Goal of the exercise — The entries below contain a line with "11. Other tags." and a line with "12. DRAM residual.". Retype exactly everything from the first down to the second, both included, and nothing else.

Data extracts —

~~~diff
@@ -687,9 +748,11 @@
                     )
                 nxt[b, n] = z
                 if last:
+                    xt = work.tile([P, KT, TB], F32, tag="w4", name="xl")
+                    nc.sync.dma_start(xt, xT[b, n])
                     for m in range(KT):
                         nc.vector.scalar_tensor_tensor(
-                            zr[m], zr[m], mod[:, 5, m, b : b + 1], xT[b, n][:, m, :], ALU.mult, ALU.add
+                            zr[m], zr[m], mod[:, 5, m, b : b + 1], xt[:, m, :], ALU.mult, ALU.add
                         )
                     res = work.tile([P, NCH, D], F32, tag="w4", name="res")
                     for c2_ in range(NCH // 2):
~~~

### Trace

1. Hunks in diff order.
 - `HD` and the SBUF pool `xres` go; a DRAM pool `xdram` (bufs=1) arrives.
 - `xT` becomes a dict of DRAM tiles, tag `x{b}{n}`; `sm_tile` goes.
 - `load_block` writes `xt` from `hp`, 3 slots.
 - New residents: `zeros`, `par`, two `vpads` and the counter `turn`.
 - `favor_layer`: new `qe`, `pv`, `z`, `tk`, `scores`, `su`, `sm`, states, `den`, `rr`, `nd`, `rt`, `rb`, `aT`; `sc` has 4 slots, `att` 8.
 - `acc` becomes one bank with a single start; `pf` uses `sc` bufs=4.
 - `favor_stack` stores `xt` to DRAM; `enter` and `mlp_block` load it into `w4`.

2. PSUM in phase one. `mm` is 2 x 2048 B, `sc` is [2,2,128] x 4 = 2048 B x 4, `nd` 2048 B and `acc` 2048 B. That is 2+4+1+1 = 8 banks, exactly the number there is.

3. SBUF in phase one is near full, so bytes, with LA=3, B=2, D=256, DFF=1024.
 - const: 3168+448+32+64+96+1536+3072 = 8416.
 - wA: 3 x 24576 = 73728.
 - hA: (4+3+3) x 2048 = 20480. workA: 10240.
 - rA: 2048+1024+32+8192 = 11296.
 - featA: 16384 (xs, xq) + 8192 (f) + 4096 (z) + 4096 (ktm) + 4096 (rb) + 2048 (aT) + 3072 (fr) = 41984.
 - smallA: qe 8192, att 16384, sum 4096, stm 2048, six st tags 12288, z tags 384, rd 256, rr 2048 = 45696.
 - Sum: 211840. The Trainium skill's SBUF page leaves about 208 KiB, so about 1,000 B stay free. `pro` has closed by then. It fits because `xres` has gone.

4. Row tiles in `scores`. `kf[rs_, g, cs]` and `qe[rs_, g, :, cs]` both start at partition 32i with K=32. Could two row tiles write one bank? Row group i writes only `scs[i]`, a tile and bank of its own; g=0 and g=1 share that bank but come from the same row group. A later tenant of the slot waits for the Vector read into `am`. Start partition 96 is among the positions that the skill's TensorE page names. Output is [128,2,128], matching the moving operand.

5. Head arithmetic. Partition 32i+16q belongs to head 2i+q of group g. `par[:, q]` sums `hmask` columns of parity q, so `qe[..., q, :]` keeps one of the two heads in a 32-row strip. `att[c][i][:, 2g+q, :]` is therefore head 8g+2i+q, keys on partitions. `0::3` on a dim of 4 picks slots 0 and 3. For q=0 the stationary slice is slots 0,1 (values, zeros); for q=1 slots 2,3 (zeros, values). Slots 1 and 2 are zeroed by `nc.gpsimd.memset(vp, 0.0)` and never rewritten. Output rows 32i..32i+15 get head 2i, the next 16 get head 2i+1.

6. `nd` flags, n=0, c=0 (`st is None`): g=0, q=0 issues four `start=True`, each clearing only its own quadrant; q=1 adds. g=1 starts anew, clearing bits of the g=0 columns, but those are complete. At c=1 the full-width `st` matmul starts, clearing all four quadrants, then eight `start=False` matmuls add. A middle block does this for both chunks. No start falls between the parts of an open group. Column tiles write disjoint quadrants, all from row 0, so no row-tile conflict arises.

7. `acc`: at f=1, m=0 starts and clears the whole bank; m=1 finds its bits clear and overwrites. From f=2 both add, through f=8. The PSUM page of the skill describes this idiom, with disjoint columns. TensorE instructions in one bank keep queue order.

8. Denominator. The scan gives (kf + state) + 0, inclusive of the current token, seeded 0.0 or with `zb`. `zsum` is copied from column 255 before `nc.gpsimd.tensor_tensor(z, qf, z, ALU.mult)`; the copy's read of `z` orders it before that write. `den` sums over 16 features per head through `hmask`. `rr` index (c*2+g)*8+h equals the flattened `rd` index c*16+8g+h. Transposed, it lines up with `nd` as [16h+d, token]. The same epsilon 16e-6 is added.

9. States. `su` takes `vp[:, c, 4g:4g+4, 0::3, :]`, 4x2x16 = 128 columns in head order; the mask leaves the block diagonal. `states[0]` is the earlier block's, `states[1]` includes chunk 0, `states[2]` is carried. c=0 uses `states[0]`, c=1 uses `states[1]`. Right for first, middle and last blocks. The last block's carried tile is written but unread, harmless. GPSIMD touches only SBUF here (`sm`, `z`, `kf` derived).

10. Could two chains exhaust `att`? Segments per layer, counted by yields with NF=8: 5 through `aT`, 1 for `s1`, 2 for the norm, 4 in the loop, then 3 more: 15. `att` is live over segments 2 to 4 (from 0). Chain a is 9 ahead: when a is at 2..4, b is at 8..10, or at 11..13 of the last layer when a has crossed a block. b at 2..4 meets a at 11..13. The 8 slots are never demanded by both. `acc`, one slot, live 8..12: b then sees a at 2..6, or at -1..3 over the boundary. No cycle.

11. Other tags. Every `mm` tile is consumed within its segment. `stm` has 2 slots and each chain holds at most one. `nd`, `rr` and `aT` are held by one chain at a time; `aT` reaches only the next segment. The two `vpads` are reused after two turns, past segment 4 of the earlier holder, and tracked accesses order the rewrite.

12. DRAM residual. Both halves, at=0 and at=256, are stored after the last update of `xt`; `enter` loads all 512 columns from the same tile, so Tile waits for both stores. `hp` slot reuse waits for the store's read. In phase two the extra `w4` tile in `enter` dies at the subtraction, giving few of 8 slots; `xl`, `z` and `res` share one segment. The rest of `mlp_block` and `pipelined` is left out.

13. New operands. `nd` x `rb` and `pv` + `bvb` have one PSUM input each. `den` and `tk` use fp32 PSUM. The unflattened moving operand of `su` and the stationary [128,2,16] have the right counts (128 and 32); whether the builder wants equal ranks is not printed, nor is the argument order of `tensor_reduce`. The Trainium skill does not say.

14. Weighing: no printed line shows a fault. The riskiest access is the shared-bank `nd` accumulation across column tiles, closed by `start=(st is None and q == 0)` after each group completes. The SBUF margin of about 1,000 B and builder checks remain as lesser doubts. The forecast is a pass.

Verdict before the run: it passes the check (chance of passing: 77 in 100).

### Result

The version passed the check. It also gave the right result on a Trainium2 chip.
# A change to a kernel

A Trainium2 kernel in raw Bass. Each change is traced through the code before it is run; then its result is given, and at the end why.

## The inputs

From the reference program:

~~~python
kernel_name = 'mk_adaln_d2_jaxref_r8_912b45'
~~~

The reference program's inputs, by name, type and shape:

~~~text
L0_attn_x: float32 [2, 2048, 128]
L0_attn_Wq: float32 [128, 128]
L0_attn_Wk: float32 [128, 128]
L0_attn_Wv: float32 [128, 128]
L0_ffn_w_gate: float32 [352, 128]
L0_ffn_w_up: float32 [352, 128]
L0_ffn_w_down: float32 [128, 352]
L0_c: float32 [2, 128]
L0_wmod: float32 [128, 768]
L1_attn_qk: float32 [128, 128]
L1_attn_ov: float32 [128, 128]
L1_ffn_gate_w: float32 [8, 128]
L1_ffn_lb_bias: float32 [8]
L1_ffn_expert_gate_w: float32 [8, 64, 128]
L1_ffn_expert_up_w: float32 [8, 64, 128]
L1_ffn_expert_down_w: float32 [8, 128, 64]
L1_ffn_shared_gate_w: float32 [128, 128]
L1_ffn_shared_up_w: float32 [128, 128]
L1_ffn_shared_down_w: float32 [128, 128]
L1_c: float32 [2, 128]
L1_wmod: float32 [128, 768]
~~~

Solution to the exercise —
11. Other tags. Every `mm` tile is consumed within its segment. `stm` has 2 slots and each chain holds at most one. `nd`, `rr` and `aT` are held by one chain at a time; `aT` reaches only the next segment. The two `vpads` are reused after two turns, past segment 4 of the earlier holder, and tracked accesses order the rewrite.

12. DRAM residual. Both halves, at=0 and at=256, are stored after the last update of `xt`; `enter` loads all 512 columns from the same tile, so Tile waits for both stores. `hp` slot reuse waits for the store's read. In phase two the extra `w4` tile in `enter` dies at the subtraction, giving few of 8 slots; `xl`, `z` and `res` share one segment. The rest of `mlp_block` and `pipelined` is left out.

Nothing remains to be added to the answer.